Prediction of Transient or Permanent Congenital Hypothyroidism

INTRODUCTION: Congenital hypothyroidism (CH) is one of the most common endocrinological problems in the neonatal period. CH, which occurs in 1: 3,000-4,000 births, is a preventable cause of mental retardation. In the literature, the most common cause of CH is dysgenesis of the thyroid gland, followed by thyroid dyshormonogenesis. We aimed to determine the prevalence of permanent (P-CH) / transient (T-CH) CH in cases followed up with a diagnosis of CH and identify a prediction method for persistency.
METHODS: We retrospectively analyzed medical records of 105 children with CH.
RESULTS: From the 105 children (58 males, 47 females) enrolled in this study, 38 (36.2 %) were referred from National Newborn Screening Program. Cases with normal thyroid appearance were evaluated as thyroid dyshormonogenesis (n: 94; 89.5 %), and other cases were evaluated as thyroid dysgenesis (n: 11; 10.5 %). Treatment was discontinued during the 3rd-year follow-up period in 44 (41.9 %) of the cases with normal thyroid gland morphology. L-thyroxine (L-T4) therapy was discontinued at a median age of 1.9±1.08 years.
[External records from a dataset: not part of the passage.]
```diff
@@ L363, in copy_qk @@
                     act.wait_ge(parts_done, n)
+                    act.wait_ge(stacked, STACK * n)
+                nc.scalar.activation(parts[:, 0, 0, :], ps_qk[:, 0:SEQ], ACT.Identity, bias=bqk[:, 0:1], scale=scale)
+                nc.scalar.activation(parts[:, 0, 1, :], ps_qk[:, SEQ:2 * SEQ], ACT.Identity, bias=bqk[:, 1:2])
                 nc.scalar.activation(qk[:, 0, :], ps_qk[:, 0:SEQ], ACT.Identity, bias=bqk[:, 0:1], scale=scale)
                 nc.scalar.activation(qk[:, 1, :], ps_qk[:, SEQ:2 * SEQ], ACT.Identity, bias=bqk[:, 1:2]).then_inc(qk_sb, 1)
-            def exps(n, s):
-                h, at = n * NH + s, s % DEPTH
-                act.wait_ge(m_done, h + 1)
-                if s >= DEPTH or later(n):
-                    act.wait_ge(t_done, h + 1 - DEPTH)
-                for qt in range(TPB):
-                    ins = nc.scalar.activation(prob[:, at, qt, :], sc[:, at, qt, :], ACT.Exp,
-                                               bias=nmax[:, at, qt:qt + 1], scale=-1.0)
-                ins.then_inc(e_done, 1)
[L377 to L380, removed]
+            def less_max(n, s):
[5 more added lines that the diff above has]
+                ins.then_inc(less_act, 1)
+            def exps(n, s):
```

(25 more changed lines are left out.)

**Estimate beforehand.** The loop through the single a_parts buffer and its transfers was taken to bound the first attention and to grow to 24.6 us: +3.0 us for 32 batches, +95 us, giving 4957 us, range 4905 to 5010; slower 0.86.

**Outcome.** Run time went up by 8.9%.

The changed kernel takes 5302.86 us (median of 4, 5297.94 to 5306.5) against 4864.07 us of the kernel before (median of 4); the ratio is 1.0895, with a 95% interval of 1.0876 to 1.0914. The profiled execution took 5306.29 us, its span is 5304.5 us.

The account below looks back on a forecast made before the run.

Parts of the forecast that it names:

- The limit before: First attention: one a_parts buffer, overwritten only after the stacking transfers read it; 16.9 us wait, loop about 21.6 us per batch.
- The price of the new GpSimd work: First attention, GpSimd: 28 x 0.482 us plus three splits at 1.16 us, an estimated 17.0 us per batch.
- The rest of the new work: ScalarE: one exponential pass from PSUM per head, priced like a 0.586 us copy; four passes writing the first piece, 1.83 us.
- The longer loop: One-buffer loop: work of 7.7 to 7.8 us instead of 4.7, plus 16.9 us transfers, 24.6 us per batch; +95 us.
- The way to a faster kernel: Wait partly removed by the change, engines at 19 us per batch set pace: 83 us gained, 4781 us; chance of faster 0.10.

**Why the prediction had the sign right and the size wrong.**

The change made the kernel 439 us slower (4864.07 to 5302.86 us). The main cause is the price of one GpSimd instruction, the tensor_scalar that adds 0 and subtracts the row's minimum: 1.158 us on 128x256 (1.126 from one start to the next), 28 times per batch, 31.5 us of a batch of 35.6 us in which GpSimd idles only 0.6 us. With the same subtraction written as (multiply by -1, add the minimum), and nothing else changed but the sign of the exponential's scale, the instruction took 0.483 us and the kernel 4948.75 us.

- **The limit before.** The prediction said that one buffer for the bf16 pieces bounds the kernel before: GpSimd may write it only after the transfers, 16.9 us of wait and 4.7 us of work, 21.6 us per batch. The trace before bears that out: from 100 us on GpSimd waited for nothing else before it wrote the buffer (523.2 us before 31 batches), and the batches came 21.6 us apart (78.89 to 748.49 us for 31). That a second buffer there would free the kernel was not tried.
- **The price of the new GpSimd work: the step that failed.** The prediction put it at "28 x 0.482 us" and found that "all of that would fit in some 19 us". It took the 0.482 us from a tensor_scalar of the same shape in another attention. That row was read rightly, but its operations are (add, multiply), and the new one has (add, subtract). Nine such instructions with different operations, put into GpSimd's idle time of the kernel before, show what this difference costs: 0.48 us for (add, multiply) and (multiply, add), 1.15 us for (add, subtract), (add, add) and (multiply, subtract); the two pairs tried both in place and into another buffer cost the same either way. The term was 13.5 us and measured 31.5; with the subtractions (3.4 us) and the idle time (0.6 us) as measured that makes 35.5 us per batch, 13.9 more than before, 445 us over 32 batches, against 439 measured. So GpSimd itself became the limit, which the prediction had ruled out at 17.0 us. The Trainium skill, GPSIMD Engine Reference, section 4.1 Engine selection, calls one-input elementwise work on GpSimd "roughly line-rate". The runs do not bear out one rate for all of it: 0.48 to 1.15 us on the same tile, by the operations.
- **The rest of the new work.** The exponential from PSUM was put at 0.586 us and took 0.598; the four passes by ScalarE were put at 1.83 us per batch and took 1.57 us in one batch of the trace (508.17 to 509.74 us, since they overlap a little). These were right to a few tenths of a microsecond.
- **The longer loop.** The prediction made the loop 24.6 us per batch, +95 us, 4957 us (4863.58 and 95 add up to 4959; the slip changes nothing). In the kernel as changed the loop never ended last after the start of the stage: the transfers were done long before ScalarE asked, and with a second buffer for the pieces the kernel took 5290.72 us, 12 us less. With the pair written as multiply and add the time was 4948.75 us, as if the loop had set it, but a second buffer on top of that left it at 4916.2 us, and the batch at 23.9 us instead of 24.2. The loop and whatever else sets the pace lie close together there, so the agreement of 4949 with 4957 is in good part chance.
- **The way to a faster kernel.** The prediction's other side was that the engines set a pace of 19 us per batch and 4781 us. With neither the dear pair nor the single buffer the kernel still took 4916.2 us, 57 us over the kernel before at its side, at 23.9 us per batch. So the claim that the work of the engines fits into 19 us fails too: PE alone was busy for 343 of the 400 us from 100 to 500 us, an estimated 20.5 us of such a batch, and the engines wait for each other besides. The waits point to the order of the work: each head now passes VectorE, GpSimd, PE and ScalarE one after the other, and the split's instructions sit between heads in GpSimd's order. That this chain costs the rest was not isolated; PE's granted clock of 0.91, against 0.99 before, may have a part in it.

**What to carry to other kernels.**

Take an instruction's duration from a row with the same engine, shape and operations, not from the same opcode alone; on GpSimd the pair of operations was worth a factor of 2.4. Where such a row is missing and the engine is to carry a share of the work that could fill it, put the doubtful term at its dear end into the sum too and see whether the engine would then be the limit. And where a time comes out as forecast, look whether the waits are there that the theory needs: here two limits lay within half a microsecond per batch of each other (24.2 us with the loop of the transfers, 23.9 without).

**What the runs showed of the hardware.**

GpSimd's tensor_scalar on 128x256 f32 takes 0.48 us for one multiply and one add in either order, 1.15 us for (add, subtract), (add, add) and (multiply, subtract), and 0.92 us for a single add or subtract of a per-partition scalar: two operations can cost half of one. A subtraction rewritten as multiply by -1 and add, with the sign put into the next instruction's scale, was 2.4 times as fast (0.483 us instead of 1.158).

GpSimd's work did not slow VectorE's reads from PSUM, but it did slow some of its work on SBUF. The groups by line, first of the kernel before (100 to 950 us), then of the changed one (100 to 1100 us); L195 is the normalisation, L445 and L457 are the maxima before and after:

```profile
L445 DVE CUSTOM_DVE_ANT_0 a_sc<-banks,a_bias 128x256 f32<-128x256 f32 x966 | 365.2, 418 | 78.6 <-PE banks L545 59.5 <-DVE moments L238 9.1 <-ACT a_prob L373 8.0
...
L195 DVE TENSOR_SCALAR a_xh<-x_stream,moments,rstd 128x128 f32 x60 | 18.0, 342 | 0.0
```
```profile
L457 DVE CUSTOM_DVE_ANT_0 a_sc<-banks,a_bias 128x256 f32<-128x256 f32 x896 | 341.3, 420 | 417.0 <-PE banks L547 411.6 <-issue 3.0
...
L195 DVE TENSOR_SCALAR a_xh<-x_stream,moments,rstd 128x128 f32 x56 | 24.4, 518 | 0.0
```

At the time of diagnoses, fT4 level was significantly higher in T-CH group than P-CH including thyroid dysgenesis (p=0.037). TSH levels at the time of diagnosis were higher in the P-CH group, but this difference was not statistically significant (p = 0.165).
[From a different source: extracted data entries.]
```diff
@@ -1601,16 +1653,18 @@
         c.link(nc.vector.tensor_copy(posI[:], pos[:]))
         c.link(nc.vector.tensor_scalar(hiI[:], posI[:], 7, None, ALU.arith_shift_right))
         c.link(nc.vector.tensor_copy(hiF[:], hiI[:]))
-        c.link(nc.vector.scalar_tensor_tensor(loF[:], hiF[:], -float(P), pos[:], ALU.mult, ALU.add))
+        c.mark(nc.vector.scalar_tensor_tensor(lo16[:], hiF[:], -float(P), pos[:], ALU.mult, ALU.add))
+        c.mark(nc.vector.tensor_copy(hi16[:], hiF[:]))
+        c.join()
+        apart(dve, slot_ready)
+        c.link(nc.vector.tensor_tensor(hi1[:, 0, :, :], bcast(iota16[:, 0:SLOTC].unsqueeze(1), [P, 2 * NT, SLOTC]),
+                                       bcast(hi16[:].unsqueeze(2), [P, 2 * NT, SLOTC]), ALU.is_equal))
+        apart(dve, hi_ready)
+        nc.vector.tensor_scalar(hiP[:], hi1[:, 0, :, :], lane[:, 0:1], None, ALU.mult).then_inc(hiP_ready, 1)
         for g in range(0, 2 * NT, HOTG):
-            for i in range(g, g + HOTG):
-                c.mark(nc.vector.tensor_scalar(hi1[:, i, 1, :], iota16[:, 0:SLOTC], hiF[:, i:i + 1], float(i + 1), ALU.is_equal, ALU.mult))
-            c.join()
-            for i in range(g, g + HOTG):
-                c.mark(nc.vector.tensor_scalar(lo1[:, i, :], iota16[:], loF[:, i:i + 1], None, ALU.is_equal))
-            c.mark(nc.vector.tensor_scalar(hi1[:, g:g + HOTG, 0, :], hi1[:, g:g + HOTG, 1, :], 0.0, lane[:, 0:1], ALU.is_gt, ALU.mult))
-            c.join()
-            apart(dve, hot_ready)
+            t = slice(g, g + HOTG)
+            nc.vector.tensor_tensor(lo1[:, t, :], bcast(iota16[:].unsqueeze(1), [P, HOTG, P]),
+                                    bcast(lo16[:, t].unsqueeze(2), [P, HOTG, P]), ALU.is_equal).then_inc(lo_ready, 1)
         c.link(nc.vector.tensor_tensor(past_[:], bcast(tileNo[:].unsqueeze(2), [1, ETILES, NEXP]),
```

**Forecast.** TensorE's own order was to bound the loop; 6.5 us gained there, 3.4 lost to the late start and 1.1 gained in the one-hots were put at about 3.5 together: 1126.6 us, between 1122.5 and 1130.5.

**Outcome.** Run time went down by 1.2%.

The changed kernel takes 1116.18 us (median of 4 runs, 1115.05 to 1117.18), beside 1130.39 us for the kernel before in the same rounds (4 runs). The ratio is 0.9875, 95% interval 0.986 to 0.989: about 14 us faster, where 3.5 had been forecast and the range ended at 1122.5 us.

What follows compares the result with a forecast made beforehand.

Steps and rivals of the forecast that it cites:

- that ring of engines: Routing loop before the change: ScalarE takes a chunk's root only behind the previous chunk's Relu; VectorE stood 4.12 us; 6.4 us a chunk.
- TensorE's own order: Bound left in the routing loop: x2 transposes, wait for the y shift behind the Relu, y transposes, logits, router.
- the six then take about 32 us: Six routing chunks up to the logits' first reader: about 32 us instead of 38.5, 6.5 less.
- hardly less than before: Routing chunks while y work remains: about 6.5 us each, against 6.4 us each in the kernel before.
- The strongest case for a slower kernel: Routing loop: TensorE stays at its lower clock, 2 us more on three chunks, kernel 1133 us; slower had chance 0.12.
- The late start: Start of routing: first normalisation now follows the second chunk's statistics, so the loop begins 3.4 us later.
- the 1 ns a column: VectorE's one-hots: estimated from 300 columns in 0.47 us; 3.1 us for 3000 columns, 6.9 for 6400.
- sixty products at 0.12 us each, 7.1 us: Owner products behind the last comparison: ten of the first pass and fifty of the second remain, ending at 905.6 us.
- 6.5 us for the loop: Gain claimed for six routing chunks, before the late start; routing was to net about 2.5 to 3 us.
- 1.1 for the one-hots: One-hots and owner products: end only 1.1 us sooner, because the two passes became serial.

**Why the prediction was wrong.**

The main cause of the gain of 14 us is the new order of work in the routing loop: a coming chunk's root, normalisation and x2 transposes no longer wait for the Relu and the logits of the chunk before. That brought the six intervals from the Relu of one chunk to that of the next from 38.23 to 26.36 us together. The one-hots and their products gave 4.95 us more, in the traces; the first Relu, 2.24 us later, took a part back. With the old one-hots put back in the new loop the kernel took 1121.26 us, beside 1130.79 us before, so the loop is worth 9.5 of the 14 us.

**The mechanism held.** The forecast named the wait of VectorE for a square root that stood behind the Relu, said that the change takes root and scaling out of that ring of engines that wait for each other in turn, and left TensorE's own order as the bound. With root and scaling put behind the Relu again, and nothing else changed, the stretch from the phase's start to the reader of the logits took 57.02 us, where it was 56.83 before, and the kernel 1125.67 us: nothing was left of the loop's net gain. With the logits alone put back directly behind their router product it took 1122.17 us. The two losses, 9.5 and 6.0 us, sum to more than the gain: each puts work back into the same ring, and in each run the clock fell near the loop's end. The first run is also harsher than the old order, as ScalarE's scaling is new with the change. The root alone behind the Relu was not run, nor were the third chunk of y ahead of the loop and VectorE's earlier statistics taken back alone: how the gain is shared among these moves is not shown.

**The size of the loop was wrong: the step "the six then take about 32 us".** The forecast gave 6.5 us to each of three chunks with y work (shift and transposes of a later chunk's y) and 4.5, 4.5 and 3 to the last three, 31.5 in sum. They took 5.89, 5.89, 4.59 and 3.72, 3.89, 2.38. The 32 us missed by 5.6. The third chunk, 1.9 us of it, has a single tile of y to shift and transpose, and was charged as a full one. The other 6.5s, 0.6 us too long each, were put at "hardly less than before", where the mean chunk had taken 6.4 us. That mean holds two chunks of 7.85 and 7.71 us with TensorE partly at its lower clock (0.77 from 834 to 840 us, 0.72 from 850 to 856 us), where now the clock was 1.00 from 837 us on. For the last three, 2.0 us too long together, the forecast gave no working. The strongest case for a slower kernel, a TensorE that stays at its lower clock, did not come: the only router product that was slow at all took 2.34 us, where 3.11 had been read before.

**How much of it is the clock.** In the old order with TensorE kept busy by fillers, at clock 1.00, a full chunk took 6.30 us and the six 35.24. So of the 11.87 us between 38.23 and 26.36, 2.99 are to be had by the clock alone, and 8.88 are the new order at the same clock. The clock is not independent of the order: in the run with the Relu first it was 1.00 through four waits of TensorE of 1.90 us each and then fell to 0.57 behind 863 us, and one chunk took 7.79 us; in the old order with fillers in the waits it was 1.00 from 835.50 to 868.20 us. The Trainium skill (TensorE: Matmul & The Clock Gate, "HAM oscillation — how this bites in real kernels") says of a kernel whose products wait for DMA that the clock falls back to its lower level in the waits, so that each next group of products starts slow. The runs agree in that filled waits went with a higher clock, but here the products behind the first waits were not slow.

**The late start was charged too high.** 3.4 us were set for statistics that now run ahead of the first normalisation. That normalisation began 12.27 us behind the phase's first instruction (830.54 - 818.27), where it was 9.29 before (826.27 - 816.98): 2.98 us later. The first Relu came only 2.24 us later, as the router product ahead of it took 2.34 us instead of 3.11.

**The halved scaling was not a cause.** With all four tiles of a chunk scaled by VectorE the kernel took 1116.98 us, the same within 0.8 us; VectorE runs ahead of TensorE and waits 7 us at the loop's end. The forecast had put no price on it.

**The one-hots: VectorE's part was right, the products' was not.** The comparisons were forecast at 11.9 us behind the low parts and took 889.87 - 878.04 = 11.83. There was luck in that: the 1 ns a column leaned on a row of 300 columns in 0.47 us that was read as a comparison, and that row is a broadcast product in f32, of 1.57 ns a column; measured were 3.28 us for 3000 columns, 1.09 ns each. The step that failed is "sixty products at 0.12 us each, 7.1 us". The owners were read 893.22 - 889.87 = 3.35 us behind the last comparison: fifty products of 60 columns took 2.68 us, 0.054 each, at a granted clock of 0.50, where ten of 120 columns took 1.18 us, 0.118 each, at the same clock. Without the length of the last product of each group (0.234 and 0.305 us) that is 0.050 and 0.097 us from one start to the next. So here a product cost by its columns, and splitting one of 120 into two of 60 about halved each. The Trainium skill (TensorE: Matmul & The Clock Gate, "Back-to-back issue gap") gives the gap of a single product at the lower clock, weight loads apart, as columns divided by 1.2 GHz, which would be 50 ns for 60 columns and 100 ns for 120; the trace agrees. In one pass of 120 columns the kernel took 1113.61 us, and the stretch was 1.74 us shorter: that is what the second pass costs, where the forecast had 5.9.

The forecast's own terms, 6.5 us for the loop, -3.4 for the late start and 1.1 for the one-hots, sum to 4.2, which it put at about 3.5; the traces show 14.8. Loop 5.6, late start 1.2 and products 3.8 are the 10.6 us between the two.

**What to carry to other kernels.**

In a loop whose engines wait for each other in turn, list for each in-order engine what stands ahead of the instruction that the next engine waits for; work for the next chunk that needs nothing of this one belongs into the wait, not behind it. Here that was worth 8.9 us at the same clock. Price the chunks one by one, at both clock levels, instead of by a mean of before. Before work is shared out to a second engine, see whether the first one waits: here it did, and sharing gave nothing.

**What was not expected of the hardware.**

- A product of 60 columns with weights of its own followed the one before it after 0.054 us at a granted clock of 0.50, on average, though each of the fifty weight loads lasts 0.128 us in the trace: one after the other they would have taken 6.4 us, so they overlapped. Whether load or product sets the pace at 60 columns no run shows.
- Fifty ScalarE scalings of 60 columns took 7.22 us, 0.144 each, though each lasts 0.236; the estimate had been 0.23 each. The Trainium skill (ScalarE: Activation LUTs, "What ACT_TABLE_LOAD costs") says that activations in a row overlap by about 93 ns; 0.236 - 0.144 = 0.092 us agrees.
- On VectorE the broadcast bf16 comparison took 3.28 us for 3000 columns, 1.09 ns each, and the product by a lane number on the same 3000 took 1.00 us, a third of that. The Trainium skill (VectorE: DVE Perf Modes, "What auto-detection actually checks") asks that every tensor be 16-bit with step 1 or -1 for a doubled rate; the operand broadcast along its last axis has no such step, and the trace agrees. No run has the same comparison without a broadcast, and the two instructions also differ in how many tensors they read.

At the sixth month, first and second years of follow-up, L-T4 doses were significantly higher in P-CH than T-CH group (p<0.001, p<0.001, p<0.001 respectively). TSH levels were also higher in P-CH than T-CH group (p=0.123, p=0.038, p=0.049 respectively). Consistent with these results, measured fT4 levels were found to be lower in the P-CH group compared to the T-CH group (p=0.431, p=0.361, p=0.028 respectively).

DISCUSSION AND CONCLUSION: L-T4 doses at 6, 12 and 24 months may predict transient hypothyroidism in patients with normal thyroid gland morphology before 36 months.